**THE PROBLEM**
Can you transcribe every record below exactly as it appears?

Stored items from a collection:
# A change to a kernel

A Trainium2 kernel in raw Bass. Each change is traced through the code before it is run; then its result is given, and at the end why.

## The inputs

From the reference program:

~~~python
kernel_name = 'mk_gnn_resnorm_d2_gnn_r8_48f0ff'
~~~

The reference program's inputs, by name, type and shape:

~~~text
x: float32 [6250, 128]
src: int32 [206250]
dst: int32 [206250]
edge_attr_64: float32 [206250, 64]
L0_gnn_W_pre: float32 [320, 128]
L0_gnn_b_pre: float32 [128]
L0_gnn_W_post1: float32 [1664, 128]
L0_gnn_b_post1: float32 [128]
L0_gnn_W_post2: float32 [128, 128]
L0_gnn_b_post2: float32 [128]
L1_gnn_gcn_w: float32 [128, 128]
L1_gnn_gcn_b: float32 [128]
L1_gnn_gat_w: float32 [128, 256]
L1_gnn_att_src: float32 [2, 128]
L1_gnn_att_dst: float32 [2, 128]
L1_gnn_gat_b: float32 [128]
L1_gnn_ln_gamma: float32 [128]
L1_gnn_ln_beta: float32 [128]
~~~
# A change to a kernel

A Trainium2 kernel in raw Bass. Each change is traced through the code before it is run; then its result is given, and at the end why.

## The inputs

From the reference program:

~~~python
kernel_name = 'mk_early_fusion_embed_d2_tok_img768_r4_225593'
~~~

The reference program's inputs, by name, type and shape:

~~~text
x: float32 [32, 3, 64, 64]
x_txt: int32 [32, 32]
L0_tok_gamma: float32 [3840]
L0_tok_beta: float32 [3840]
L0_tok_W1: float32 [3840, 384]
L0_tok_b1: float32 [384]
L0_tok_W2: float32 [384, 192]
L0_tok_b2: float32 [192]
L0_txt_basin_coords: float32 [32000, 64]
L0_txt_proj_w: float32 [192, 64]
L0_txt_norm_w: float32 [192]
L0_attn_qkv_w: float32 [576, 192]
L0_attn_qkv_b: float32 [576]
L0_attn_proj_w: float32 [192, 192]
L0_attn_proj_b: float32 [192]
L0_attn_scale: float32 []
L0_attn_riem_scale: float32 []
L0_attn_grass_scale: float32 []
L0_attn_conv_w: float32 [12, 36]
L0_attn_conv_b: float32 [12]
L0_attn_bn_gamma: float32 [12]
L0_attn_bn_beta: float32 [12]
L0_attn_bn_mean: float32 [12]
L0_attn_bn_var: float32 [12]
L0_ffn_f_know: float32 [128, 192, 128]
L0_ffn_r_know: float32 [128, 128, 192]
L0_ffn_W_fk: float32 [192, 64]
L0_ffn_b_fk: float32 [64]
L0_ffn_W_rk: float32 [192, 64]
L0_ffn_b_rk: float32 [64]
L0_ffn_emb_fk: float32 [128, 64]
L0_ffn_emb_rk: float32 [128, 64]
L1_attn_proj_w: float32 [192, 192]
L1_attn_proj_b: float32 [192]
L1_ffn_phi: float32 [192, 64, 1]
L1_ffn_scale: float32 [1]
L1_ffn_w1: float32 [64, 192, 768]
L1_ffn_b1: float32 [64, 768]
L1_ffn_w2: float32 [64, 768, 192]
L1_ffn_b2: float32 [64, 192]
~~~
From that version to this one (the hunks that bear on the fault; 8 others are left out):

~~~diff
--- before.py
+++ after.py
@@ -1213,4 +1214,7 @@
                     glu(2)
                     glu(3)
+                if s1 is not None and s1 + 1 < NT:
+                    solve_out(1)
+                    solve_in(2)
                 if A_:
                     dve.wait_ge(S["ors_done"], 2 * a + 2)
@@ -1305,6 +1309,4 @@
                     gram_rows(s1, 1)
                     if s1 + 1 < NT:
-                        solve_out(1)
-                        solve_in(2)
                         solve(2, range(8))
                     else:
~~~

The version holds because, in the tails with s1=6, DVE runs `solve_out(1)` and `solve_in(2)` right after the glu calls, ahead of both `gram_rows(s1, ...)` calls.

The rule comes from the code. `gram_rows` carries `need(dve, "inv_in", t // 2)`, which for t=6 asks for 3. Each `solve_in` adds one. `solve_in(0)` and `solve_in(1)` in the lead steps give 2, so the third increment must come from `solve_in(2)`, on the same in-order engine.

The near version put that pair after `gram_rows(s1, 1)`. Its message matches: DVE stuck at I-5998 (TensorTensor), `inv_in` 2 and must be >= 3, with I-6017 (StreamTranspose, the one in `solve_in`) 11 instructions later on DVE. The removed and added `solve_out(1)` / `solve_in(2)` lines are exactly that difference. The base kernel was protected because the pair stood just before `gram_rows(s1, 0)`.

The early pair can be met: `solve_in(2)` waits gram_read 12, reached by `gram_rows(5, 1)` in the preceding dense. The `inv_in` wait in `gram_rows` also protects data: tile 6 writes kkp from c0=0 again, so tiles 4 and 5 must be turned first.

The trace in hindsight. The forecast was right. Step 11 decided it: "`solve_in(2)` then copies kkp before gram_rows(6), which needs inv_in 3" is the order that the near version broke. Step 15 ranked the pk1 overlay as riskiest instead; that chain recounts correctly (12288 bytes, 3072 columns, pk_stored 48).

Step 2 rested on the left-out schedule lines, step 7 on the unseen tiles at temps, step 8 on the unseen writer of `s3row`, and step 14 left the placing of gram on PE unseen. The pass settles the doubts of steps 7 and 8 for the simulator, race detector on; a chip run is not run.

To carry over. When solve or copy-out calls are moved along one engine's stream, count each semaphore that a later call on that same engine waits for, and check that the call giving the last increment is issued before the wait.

**OUTPUT FOR THIS TASK**
# A change to a kernel

A Trainium2 kernel in raw Bass. Each change is traced through the code before it is run; then its result is given, and at the end why.

## The inputs

From the reference program:

~~~python
kernel_name = 'mk_gnn_resnorm_d2_gnn_r8_48f0ff'
~~~

The reference program's inputs, by name, type and shape:

~~~text
x: float32 [6250, 128]
src: int32 [206250]
dst: int32 [206250]
edge_attr_64: float32 [206250, 64]
L0_gnn_W_pre: float32 [320, 128]
L0_gnn_b_pre: float32 [128]
L0_gnn_W_post1: float32 [1664, 128]
L0_gnn_b_post1: float32 [128]
L0_gnn_W_post2: float32 [128, 128]
L0_gnn_b_post2: float32 [128]
L1_gnn_gcn_w: float32 [128, 128]
L1_gnn_gcn_b: float32 [128]
L1_gnn_gat_w: float32 [128, 256]
L1_gnn_att_src: float32 [2, 128]
L1_gnn_att_dst: float32 [2, 128]
L1_gnn_gat_b: float32 [128]
L1_gnn_ln_gamma: float32 [128]
L1_gnn_ln_beta: float32 [128]
~~~
# A change to a kernel

A Trainium2 kernel in raw Bass. Each change is traced through the code before it is run; then its result is given, and at the end why.

## The inputs

From the reference program:

~~~python
kernel_name = 'mk_early_fusion_embed_d2_tok_img768_r4_225593'
~~~

The reference program's inputs, by name, type and shape:

~~~text
x: float32 [32, 3, 64, 64]
x_txt: int32 [32, 32]
L0_tok_gamma: float32 [3840]
L0_tok_beta: float32 [3840]
L0_tok_W1: float32 [3840, 384]
L0_tok_b1: float32 [384]
L0_tok_W2: float32 [384, 192]
L0_tok_b2: float32 [192]
L0_txt_basin_coords: float32 [32000, 64]
L0_txt_proj_w: float32 [192, 64]
L0_txt_norm_w: float32 [192]
L0_attn_qkv_w: float32 [576, 192]
L0_attn_qkv_b: float32 [576]
L0_attn_proj_w: float32 [192, 192]
L0_attn_proj_b: float32 [192]
L0_attn_scale: float32 []
L0_attn_riem_scale: float32 []
L0_attn_grass_scale: float32 []
L0_attn_conv_w: float32 [12, 36]
L0_attn_conv_b: float32 [12]
L0_attn_bn_gamma: float32 [12]
L0_attn_bn_beta: float32 [12]
L0_attn_bn_mean: float32 [12]
L0_attn_bn_var: float32 [12]
L0_ffn_f_know: float32 [128, 192, 128]
L0_ffn_r_know: float32 [128, 128, 192]
L0_ffn_W_fk: float32 [192, 64]
L0_ffn_b_fk: float32 [64]
L0_ffn_W_rk: float32 [192, 64]
L0_ffn_b_rk: float32 [64]
L0_ffn_emb_fk: float32 [128, 64]
L0_ffn_emb_rk: float32 [128, 64]
L1_attn_proj_w: float32 [192, 192]
L1_attn_proj_b: float32 [192]
L1_ffn_phi: float32 [192, 64, 1]
L1_ffn_scale: float32 [1]
L1_ffn_w1: float32 [64, 192, 768]
L1_ffn_b1: float32 [64, 768]
L1_ffn_w2: float32 [64, 768, 192]
L1_ffn_b2: float32 [64, 192]
~~~
From that version to this one (the hunks that bear on the fault; 8 others are left out):

~~~diff
--- before.py
+++ after.py
@@ -1213,4 +1214,7 @@
                     glu(2)
                     glu(3)
+                if s1 is not None and s1 + 1 < NT:
+                    solve_out(1)
+                    solve_in(2)
                 if A_:
                     dve.wait_ge(S["ors_done"], 2 * a + 2)
@@ -1305,6 +1309,4 @@
                     gram_rows(s1, 1)
                     if s1 + 1 < NT:
-                        solve_out(1)
-                        solve_in(2)
                         solve(2, range(8))
                     else:
~~~

The version holds because, in the tails with s1=6, DVE runs `solve_out(1)` and `solve_in(2)` right after the glu calls, ahead of both `gram_rows(s1, ...)` calls.

The rule comes from the code. `gram_rows` carries `need(dve, "inv_in", t // 2)`, which for t=6 asks for 3. Each `solve_in` adds one. `solve_in(0)` and `solve_in(1)` in the lead steps give 2, so the third increment must come from `solve_in(2)`, on the same in-order engine.

The near version put that pair after `gram_rows(s1, 1)`. Its message matches: DVE stuck at I-5998 (TensorTensor), `inv_in` 2 and must be >= 3, with I-6017 (StreamTranspose, the one in `solve_in`) 11 instructions later on DVE. The removed and added `solve_out(1)` / `solve_in(2)` lines are exactly that difference. The base kernel was protected because the pair stood just before `gram_rows(s1, 0)`.

The early pair can be met: `solve_in(2)` waits gram_read 12, reached by `gram_rows(5, 1)` in the preceding dense. The `inv_in` wait in `gram_rows` also protects data: tile 6 writes kkp from c0=0 again, so tiles 4 and 5 must be turned first.

The trace in hindsight. The forecast was right. Step 11 decided it: "`solve_in(2)` then copies kkp before gram_rows(6), which needs inv_in 3" is the order that the near version broke. Step 15 ranked the pk1 overlay as riskiest instead; that chain recounts correctly (12288 bytes, 3072 columns, pk_stored 48).

Step 2 rested on the left-out schedule lines, step 7 on the unseen tiles at temps, step 8 on the unseen writer of `s3row`, and step 14 left the placing of gram on PE unseen. The pass settles the doubts of steps 7 and 8 for the simulator, race detector on; a chip run is not run.

To carry over. When solve or copy-out calls are moved along one engine's stream, count each semaphore that a later call on that same engine waits for, and check that the call giving the last increment is issued before the wait.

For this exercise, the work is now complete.